Le cadre Parrot vous permet de créer jusqu'à 4 diaporamas différents
La création d'un diaporama personnalisé débute avec la sélection des images, qu'il suffit de cocher au moyen d'une simple pression sur la touche centrale. Les étapes suivantes sont ensuite débloquées de façon à nous permettre de choisir les transitions évoquées ainsi que l'ordre d'apparition des photos.
Une fois les images sélectionnées, choisissez les transitions et l'ordre dans lequel elles seront affichées
Que penser de ce fonctionnement par rapport à celui des autres cadres ? On note que la navigation dans les menus est plus simple que dans le cadre du modèle Philips, même si dans les deux cas on se prend à regretter l'absence de télécommande ou d'écran tactile. Le cadre Parrot permet ensuite de créer plusieurs diaporamas, alors qu'un modèle comme celui de Telefunken est étranger à la notion « d'album » ou de diaporama personnalisé. Plus ergonomique et simple que le Philips, ce cadre est également donc plus complet que son second concurrent.
On notera également, pour finir sur ce chapitre, que l'écran n'est pas très lumineux. Par ailleurs et d'une façon générale, les photos risquent d'être moins agréables à regarder, pour la simple raison que les clichés fournis par un téléphone portable sont encore d'une qualité moindre que ceux délivrés par un appareil photo, et que rares sont ceux qui passeront par la case retouche, pourtant si précieuse pour révéler le potentiel des clichés.
Les transitions
Au nombre de quatre, les transitions sont vite revenues, sans compter qu'elles paraissent un peu fades au regard de celles que propose le cadre Philips. Ce manque de variété ne gênera toutefois pas ceux qui apprécient les transitions sobres et classiques.
Deux des quatre types de transition dont se contente le cadre Parrot
Conclusion
Cette conclusion débutera par un avertissement : attention, si vous êtes séduits par le design de ce cadre, à être sûrs de vouloir un cadre auquel on ne peut transmettre des informations que par Bluetooth. Cette interface sans fil n'est en effet ici pas du tout gadget (ce qu'elle est bien souvent par ailleurs). Le transfert d'image ne peut se faire que par ce biais, les cadres Parrot étant dépourvus de lecteur de carte, et même de port USB ! Ces modèles seront donc à réserver aux possesseurs de PDA, téléphones et/ou d'ordinateurs portables.
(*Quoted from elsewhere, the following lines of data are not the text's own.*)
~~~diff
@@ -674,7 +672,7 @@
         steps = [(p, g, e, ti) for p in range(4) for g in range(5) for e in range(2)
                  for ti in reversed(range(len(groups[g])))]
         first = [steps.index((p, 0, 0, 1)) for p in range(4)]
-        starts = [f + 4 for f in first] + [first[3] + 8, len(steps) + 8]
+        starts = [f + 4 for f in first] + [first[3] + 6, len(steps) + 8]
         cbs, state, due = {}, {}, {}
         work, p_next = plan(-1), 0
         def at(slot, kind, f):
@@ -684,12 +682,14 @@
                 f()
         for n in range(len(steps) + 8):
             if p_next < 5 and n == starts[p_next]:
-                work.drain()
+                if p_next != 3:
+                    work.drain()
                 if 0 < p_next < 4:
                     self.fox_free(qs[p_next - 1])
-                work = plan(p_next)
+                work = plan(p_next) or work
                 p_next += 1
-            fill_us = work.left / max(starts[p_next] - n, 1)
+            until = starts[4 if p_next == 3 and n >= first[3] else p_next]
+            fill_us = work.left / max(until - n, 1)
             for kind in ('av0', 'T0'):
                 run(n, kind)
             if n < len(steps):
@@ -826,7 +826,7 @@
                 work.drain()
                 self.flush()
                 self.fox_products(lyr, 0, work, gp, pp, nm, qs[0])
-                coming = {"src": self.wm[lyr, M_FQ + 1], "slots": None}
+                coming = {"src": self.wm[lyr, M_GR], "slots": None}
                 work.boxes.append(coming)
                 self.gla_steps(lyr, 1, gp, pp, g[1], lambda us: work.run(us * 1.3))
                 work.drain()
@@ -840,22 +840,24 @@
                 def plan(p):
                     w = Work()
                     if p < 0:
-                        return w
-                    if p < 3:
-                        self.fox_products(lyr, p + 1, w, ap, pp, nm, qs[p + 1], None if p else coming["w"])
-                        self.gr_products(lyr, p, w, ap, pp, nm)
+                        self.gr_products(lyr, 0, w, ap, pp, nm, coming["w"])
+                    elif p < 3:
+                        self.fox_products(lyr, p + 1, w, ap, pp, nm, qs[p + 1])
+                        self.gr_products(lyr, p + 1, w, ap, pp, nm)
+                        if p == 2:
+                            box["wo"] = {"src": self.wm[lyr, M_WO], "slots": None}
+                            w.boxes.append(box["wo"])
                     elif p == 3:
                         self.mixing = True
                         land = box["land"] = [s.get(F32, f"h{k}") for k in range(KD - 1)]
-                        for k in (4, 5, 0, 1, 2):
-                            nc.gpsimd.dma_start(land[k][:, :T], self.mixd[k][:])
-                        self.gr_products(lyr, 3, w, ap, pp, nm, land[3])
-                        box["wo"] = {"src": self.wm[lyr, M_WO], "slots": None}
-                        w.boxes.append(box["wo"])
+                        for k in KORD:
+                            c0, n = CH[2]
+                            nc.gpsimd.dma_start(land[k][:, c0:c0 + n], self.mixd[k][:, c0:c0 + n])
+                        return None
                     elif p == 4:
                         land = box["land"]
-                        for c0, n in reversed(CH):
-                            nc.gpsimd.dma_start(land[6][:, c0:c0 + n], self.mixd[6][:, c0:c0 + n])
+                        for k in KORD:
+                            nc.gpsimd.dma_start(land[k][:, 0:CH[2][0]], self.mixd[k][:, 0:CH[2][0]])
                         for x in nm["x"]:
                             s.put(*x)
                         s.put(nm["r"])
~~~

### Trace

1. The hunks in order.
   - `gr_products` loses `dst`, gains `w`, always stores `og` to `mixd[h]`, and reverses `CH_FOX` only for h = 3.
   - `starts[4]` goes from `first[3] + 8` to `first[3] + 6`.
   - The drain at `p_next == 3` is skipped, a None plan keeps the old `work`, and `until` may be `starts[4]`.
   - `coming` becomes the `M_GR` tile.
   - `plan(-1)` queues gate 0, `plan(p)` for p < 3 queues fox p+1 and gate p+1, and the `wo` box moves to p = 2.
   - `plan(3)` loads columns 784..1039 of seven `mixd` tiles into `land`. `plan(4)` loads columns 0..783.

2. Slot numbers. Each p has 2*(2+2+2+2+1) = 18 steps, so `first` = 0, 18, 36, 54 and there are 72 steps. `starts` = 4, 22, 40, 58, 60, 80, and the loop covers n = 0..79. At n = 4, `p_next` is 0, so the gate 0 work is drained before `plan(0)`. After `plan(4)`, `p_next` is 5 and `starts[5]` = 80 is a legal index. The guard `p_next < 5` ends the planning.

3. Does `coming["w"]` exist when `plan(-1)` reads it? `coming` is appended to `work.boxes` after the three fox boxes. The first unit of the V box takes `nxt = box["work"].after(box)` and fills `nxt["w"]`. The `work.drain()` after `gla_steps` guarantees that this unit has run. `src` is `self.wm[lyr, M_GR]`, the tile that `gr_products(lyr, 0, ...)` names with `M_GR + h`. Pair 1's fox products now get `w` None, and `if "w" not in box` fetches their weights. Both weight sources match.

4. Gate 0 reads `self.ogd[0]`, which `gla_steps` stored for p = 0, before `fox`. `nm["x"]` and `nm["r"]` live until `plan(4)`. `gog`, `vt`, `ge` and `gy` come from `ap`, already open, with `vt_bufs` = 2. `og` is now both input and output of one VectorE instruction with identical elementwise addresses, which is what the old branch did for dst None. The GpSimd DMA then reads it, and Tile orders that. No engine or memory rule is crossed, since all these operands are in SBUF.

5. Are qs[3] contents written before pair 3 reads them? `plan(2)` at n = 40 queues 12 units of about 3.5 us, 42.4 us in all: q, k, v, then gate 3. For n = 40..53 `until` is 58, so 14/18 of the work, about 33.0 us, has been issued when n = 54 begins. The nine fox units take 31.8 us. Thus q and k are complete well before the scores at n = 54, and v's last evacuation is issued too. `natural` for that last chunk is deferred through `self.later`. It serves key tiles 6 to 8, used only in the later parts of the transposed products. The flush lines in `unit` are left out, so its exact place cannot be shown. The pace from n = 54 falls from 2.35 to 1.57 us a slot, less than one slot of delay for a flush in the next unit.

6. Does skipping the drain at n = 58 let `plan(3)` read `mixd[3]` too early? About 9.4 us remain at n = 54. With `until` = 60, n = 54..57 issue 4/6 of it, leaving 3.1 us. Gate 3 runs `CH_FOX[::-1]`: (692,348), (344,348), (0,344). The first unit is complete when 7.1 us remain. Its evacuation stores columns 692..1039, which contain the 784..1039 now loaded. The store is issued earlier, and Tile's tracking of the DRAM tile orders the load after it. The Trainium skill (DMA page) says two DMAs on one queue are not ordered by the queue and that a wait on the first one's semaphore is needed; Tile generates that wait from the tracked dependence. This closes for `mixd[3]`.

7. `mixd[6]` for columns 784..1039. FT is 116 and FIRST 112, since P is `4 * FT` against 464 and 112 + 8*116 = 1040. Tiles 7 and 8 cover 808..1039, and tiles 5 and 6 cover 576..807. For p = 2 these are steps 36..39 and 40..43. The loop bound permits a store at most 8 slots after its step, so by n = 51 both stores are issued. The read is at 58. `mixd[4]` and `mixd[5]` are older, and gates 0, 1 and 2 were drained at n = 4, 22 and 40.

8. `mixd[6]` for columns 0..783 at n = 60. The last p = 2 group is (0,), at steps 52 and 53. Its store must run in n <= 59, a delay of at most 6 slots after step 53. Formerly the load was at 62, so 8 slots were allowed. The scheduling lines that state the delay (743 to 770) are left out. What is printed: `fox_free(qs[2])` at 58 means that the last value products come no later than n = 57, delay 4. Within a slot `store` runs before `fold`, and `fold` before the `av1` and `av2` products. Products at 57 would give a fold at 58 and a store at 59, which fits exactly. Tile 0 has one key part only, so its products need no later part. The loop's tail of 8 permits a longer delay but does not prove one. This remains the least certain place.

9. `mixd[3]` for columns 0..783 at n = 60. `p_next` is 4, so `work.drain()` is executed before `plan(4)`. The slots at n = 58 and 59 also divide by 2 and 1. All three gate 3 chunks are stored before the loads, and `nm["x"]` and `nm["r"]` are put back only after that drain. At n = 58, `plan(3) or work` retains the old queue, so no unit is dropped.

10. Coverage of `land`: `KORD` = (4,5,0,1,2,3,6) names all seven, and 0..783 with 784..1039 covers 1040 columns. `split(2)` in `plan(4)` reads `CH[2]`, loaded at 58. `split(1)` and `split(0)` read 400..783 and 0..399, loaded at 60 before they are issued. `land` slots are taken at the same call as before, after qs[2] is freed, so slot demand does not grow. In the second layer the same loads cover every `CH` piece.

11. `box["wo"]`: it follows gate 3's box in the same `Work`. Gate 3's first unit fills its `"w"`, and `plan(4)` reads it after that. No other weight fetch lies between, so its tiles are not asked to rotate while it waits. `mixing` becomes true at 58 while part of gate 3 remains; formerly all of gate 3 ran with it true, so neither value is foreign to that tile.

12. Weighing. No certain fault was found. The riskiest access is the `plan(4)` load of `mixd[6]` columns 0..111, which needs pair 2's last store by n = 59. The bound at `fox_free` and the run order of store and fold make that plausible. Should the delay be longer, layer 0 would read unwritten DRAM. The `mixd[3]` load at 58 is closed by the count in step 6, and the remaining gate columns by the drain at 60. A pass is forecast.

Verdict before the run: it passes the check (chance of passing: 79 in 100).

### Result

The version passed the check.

De cet avertissement découle une question (qui s'adresse particulièrement aux utilisateurs de téléphones portables) : avez-vous des photos dignes d'être ainsi affichées ? En effet, ce cadre court le risque d'être desservi par la faible qualité des images prises avec un téléphone portable, gâchant un peu le plaisir qu'il y a à exposer ses photos. Du côté de l'ergonomie, on regrettera (mais, somme toute, à peine) l'absence de télécommande, tant les réglages sont bien ordonnés et la navigation simple au moyen des trois touches disposées à l'arrière du cadre. Simple mais également sobre, ce cadre ne trahit au final son appartenance numérique que par la présence du câble d'alimentation dont il est inséparable. Si ce cadre était autonome (et au passage totalement adepte du « sans fil »), il ressemblerait à s'y méprendre à un « vrai ».